- [Provided data]
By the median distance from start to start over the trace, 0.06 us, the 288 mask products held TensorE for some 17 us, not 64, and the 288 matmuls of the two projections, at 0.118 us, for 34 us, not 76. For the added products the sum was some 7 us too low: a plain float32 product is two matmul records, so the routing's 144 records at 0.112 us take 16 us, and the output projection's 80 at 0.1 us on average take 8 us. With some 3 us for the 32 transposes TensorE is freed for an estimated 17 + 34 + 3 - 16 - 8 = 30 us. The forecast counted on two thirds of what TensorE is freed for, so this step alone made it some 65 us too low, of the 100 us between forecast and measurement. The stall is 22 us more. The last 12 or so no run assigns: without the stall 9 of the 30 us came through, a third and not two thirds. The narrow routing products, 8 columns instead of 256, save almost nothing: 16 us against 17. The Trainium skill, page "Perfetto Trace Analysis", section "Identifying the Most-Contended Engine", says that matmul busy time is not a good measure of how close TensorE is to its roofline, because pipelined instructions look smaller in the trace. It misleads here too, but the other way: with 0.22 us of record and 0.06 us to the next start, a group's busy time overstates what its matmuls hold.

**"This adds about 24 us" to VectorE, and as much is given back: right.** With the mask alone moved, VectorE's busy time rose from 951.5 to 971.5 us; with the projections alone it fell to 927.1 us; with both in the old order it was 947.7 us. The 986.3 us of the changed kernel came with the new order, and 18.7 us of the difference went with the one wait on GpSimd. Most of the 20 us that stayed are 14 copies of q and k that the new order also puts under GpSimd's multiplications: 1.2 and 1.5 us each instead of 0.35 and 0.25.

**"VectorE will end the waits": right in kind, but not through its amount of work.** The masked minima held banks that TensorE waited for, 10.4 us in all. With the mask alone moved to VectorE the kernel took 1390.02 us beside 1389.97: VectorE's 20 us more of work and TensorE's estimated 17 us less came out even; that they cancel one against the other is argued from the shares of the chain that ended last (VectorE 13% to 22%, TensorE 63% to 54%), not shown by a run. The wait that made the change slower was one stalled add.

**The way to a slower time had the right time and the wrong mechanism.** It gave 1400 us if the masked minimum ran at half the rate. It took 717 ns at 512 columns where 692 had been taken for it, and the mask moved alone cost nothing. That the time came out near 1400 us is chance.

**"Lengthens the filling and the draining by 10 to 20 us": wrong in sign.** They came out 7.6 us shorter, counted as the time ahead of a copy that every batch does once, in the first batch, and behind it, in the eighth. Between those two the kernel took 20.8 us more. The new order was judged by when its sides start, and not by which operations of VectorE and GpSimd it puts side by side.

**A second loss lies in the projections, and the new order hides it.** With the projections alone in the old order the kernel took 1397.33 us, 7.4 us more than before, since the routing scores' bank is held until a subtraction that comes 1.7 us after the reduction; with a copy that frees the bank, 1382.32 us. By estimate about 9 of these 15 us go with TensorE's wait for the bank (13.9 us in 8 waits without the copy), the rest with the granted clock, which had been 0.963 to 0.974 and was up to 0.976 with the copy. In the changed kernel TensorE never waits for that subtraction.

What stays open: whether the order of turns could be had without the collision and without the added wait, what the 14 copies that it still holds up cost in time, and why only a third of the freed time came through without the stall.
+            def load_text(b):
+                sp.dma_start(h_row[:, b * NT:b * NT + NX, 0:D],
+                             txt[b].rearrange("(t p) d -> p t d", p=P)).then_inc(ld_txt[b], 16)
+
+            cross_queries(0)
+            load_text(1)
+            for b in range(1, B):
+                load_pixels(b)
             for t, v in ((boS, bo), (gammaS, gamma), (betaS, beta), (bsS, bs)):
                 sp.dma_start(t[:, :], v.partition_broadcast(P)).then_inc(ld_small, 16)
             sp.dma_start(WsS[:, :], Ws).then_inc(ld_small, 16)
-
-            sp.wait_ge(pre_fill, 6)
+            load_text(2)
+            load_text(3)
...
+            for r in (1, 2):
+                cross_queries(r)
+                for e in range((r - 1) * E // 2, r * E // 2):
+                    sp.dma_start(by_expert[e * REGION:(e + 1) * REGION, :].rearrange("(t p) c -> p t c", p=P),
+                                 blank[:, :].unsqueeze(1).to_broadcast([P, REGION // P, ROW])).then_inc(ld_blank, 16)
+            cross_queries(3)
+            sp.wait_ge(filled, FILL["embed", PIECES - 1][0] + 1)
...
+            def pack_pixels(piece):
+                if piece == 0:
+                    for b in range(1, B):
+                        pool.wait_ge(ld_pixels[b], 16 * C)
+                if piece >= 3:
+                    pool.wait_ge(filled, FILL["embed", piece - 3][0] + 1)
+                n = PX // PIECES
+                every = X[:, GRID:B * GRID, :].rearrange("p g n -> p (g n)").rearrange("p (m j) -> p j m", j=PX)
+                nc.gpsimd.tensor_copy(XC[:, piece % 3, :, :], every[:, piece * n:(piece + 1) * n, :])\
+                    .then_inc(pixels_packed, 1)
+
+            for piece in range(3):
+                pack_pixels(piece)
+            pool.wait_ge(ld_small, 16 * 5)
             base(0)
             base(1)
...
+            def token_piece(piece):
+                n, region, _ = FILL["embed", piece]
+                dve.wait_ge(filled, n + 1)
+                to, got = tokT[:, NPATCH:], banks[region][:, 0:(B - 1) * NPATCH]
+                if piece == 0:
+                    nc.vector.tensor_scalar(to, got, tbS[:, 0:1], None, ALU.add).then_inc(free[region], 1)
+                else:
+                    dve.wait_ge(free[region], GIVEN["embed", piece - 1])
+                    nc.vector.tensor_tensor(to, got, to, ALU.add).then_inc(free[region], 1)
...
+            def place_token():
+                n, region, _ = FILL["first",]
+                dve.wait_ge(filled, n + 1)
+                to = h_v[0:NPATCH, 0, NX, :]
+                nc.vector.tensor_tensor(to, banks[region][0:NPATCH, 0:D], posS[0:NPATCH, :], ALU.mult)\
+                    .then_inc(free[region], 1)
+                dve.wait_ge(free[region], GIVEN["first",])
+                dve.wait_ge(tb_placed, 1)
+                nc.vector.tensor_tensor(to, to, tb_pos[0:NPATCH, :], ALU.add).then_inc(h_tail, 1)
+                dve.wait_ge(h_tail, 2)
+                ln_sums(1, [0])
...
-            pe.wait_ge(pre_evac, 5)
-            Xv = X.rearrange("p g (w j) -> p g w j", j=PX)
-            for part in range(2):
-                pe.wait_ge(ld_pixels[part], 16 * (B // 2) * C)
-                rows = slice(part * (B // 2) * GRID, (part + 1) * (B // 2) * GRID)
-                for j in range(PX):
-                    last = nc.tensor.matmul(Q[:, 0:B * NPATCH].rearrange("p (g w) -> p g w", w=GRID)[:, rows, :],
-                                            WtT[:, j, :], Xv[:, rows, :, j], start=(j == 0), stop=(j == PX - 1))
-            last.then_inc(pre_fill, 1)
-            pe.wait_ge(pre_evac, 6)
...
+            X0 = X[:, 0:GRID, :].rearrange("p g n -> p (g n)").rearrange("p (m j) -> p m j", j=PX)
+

- [Exercise]
Everything in the data must be repeated exactly; leave no line out.

- [Result for this exercise]
By the median distance from start to start over the trace, 0.06 us, the 288 mask products held TensorE for some 17 us, not 64, and the 288 matmuls of the two projections, at 0.118 us, for 34 us, not 76. For the added products the sum was some 7 us too low: a plain float32 product is two matmul records, so the routing's 144 records at 0.112 us take 16 us, and the output projection's 80 at 0.1 us on average take 8 us. With some 3 us for the 32 transposes TensorE is freed for an estimated 17 + 34 + 3 - 16 - 8 = 30 us. The forecast counted on two thirds of what TensorE is freed for, so this step alone made it some 65 us too low, of the 100 us between forecast and measurement. The stall is 22 us more. The last 12 or so no run assigns: without the stall 9 of the 30 us came through, a third and not two thirds. The narrow routing products, 8 columns instead of 256, save almost nothing: 16 us against 17. The Trainium skill, page "Perfetto Trace Analysis", section "Identifying the Most-Contended Engine", says that matmul busy time is not a good measure of how close TensorE is to its roofline, because pipelined instructions look smaller in the trace. It misleads here too, but the other way: with 0.22 us of record and 0.06 us to the next start, a group's busy time overstates what its matmuls hold.

**"This adds about 24 us" to VectorE, and as much is given back: right.** With the mask alone moved, VectorE's busy time rose from 951.5 to 971.5 us; with the projections alone it fell to 927.1 us; with both in the old order it was 947.7 us. The 986.3 us of the changed kernel came with the new order, and 18.7 us of the difference went with the one wait on GpSimd. Most of the 20 us that stayed are 14 copies of q and k that the new order also puts under GpSimd's multiplications: 1.2 and 1.5 us each instead of 0.35 and 0.25.

**"VectorE will end the waits": right in kind, but not through its amount of work.** The masked minima held banks that TensorE waited for, 10.4 us in all. With the mask alone moved to VectorE the kernel took 1390.02 us beside 1389.97: VectorE's 20 us more of work and TensorE's estimated 17 us less came out even; that they cancel one against the other is argued from the shares of the chain that ended last (VectorE 13% to 22%, TensorE 63% to 54%), not shown by a run. The wait that made the change slower was one stalled add.

**The way to a slower time had the right time and the wrong mechanism.** It gave 1400 us if the masked minimum ran at half the rate. It took 717 ns at 512 columns where 692 had been taken for it, and the mask moved alone cost nothing. That the time came out near 1400 us is chance.

**"Lengthens the filling and the draining by 10 to 20 us": wrong in sign.** They came out 7.6 us shorter, counted as the time ahead of a copy that every batch does once, in the first batch, and behind it, in the eighth. Between those two the kernel took 20.8 us more. The new order was judged by when its sides start, and not by which operations of VectorE and GpSimd it puts side by side.

**A second loss lies in the projections, and the new order hides it.** With the projections alone in the old order the kernel took 1397.33 us, 7.4 us more than before, since the routing scores' bank is held until a subtraction that comes 1.7 us after the reduction; with a copy that frees the bank, 1382.32 us. By estimate about 9 of these 15 us go with TensorE's wait for the bank (13.9 us in 8 waits without the copy), the rest with the granted clock, which had been 0.963 to 0.974 and was up to 0.976 with the copy. In the changed kernel TensorE never waits for that subtraction.

What stays open: whether the order of turns could be had without the collision and without the added wait, what the 14 copies that it still holds up cost in time, and why only a third of the freed time came through without the stall.
+            def load_text(b):
+                sp.dma_start(h_row[:, b * NT:b * NT + NX, 0:D],
+                             txt[b].rearrange("(t p) d -> p t d", p=P)).then_inc(ld_txt[b], 16)
+
+            cross_queries(0)
+            load_text(1)
+            for b in range(1, B):
+                load_pixels(b)
             for t, v in ((boS, bo), (gammaS, gamma), (betaS, beta), (bsS, bs)):
                 sp.dma_start(t[:, :], v.partition_broadcast(P)).then_inc(ld_small, 16)
             sp.dma_start(WsS[:, :], Ws).then_inc(ld_small, 16)
-
-            sp.wait_ge(pre_fill, 6)
+            load_text(2)
+            load_text(3)
...
+            for r in (1, 2):
+                cross_queries(r)
+                for e in range((r - 1) * E // 2, r * E // 2):
+                    sp.dma_start(by_expert[e * REGION:(e + 1) * REGION, :].rearrange("(t p) c -> p t c", p=P),
+                                 blank[:, :].unsqueeze(1).to_broadcast([P, REGION // P, ROW])).then_inc(ld_blank, 16)
+            cross_queries(3)
+            sp.wait_ge(filled, FILL["embed", PIECES - 1][0] + 1)
...
+            def pack_pixels(piece):
+                if piece == 0:
+                    for b in range(1, B):
+                        pool.wait_ge(ld_pixels[b], 16 * C)
+                if piece >= 3:
+                    pool.wait_ge(filled, FILL["embed", piece - 3][0] + 1)
+                n = PX // PIECES
+                every = X[:, GRID:B * GRID, :].rearrange("p g n -> p (g n)").rearrange("p (m j) -> p j m", j=PX)
+                nc.gpsimd.tensor_copy(XC[:, piece % 3, :, :], every[:, piece * n:(piece + 1) * n, :])\
+                    .then_inc(pixels_packed, 1)
+
+            for piece in range(3):
+                pack_pixels(piece)
+            pool.wait_ge(ld_small, 16 * 5)
             base(0)
             base(1)
...
+            def token_piece(piece):
+                n, region, _ = FILL["embed", piece]
+                dve.wait_ge(filled, n + 1)
+                to, got = tokT[:, NPATCH:], banks[region][:, 0:(B - 1) * NPATCH]
+                if piece == 0:
+                    nc.vector.tensor_scalar(to, got, tbS[:, 0:1], None, ALU.add).then_inc(free[region], 1)
+                else:
+                    dve.wait_ge(free[region], GIVEN["embed", piece - 1])
+                    nc.vector.tensor_tensor(to, got, to, ALU.add).then_inc(free[region], 1)
...
+            def place_token():
+                n, region, _ = FILL["first",]
+                dve.wait_ge(filled, n + 1)
+                to = h_v[0:NPATCH, 0, NX, :]
+                nc.vector.tensor_tensor(to, banks[region][0:NPATCH, 0:D], posS[0:NPATCH, :], ALU.mult)\
+                    .then_inc(free[region], 1)
+                dve.wait_ge(free[region], GIVEN["first",])
+                dve.wait_ge(tb_placed, 1)
+                nc.vector.tensor_tensor(to, to, tb_pos[0:NPATCH, :], ALU.add).then_inc(h_tail, 1)
+                dve.wait_ge(h_tail, 2)
+                ln_sums(1, [0])
...
-            pe.wait_ge(pre_evac, 5)
-            Xv = X.rearrange("p g (w j) -> p g w j", j=PX)
-            for part in range(2):
-                pe.wait_ge(ld_pixels[part], 16 * (B // 2) * C)
-                rows = slice(part * (B // 2) * GRID, (part + 1) * (B // 2) * GRID)
-                for j in range(PX):
-                    last = nc.tensor.matmul(Q[:, 0:B * NPATCH].rearrange("p (g w) -> p g w", w=GRID)[:, rows, :],
-                                            WtT[:, j, :], Xv[:, rows, :, j], start=(j == 0), stop=(j == PX - 1))
-            last.then_inc(pre_fill, 1)
-            pe.wait_ge(pre_evac, 6)
...
+            X0 = X[:, 0:GRID, :].rearrange("p g n -> p (g n)").rearrange("p (m j) -> p m j", j=PX)
+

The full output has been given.